If the information you get via introspection tools is not sufficient, you can load the execution itself, and examine it by hand. Here are a few most recent computations in this execution:

execution = Journey.load(execution.id)
execution.computations |> Enum.take(3)

[
  %Journey.Persistence.Schema.Execution.Computation{
    __meta__: #Ecto.Schema.Metadata<:loaded, "computations">,
    id: "CMPBTHXTZ61EG875VG2Y9HB",
    execution_id: "EXECG5217Z92XXJA1BM8R3LG",
    execution: #Ecto.Association.NotLoaded,
    node_name: :greeting,
    computation_type: :compute,
    state: :failed,
    ex_revision_at_start: 10,
    ex_revision_at_completion: 11,
    scheduled_time: nil,
    start_time: 1776922664,
    completion_time: 1776922664,
    deadline: 1776922724,
    last_heartbeat_at: nil,
    heartbeat_deadline: 1776922904,
    error_details: "\"oh no, failed, 05:37:44 UTC\"",
    computed_with: %{name: 1},
    inserted_at: 1776922664,
    updated_at: 1776922664
  },
  %Journey.Persistence.Schema.Execution.Computation{
    __meta__: #Ecto.Schema.Metadata<:loaded, "computations">,
    id: "CMP6RL4RJGG99AEBE4Z53T3",
    execution_id: "EXECG5217Z92XXJA1BM8R3LG",
    execution: #Ecto.Association.NotLoaded,
    node_name: :greeting,
    computation_type: :compute,
    state: :failed,
    ex_revision_at_start: 8,
    ex_revision_at_completion: 9,
    scheduled_time: nil,
    start_time: 1776922661,
    completion_time: 1776922661,
    deadline: 1776922721,
    last_heartbeat_at: nil,
    heartbeat_deadline: 1776922901,
    error_details: "\"oh no, failed, 05:37:41 UTC\"",
    computed_with: %{name: 1},
    inserted_at: 1776922652,
    updated_at: 1776922661
  },
  %Journey.Persistence.Schema.Execution.Computation{
    __meta__: #Ecto.Schema.Metadata<:loaded, "computations">,
    id: "CMP9Y72L34RL30VXH747J21",
    execution_id: "EXECG5217Z92XXJA1BM8R3LG",
    execution: #Ecto.Association.NotLoaded,
    node_name: :greeting,
    computation_type: :compute,
    state: :failed,
    ex_revision_at_start: 6,
    ex_revision_at_completion: 7,
    scheduled_time: nil,
    start_time: 1776922652,
    completion_time: 1776922652,
    deadline: 1776922712,
    last_heartbeat_at: nil,
    heartbeat_deadline: 1776922892,
    error_details: "\"oh no, failed, 05:37:32 UTC\"",
    computed_with: %{name: 1},
    inserted_at: 1776922651,
    updated_at: 1776922652
  }
]

Summary

In this Livebook, we setup a graph whose compute node’s function returns an error, and we observed journey retrying the computation, subject to the node’s retry policy (the max_retries: 4 in the graph definition overrode the default value of 3).

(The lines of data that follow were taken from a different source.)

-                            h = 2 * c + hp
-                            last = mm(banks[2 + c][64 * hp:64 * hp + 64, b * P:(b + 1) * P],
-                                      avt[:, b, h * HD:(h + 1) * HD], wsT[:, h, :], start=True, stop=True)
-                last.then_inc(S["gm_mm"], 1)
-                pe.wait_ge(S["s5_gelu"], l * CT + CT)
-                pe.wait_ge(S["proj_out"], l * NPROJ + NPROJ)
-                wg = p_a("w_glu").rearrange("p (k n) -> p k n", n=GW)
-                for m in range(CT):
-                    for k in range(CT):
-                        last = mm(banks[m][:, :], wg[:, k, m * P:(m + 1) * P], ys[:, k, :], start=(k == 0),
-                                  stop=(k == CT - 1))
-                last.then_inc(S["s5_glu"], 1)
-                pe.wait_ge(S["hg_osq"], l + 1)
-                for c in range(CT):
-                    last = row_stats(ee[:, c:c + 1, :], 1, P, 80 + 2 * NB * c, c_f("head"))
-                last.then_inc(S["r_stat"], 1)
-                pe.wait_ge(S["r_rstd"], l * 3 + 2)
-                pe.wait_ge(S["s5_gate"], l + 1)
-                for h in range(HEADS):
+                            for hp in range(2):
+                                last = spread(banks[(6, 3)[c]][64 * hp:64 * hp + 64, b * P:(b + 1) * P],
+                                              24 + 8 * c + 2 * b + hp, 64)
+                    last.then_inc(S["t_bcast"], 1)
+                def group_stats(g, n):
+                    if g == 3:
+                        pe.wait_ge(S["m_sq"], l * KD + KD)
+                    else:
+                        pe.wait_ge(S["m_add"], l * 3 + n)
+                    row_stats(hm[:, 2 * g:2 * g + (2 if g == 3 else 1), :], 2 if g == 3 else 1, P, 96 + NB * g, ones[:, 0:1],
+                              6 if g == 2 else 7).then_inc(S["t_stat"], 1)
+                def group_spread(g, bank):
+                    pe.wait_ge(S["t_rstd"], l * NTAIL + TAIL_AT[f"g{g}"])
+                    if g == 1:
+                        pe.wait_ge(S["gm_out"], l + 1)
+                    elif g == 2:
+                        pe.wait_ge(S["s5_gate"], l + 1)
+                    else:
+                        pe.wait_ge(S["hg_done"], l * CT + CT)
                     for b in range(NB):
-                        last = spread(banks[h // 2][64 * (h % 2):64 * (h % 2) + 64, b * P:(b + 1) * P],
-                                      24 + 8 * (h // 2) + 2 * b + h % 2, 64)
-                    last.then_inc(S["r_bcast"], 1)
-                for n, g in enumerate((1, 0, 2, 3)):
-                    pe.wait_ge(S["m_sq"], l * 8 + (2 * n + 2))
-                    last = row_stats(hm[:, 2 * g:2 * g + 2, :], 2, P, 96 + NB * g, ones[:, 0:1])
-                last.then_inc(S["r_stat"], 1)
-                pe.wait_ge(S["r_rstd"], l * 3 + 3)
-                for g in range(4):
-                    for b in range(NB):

We also looked at the state of the execution, by rendering its mermaid graph, looking at its values, and doing in-depth introspection with Journey.Tools.introspect/1.

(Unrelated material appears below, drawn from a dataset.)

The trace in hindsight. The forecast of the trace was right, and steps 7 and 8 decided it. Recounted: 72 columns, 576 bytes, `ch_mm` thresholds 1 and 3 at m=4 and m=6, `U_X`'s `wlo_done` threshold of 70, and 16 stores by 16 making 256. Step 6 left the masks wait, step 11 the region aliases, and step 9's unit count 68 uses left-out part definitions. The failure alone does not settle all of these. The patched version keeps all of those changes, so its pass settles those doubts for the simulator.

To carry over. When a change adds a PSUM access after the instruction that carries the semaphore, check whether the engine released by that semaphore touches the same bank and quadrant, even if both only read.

We also kicked off a recomputation on a failed node, with Journey.Tools.retry_computation/2, which, given the nature of our failure mode (a hardcoded error;), predictably did not fix the problem.

We also took a glimpse at the computation portion of the complete execution structure.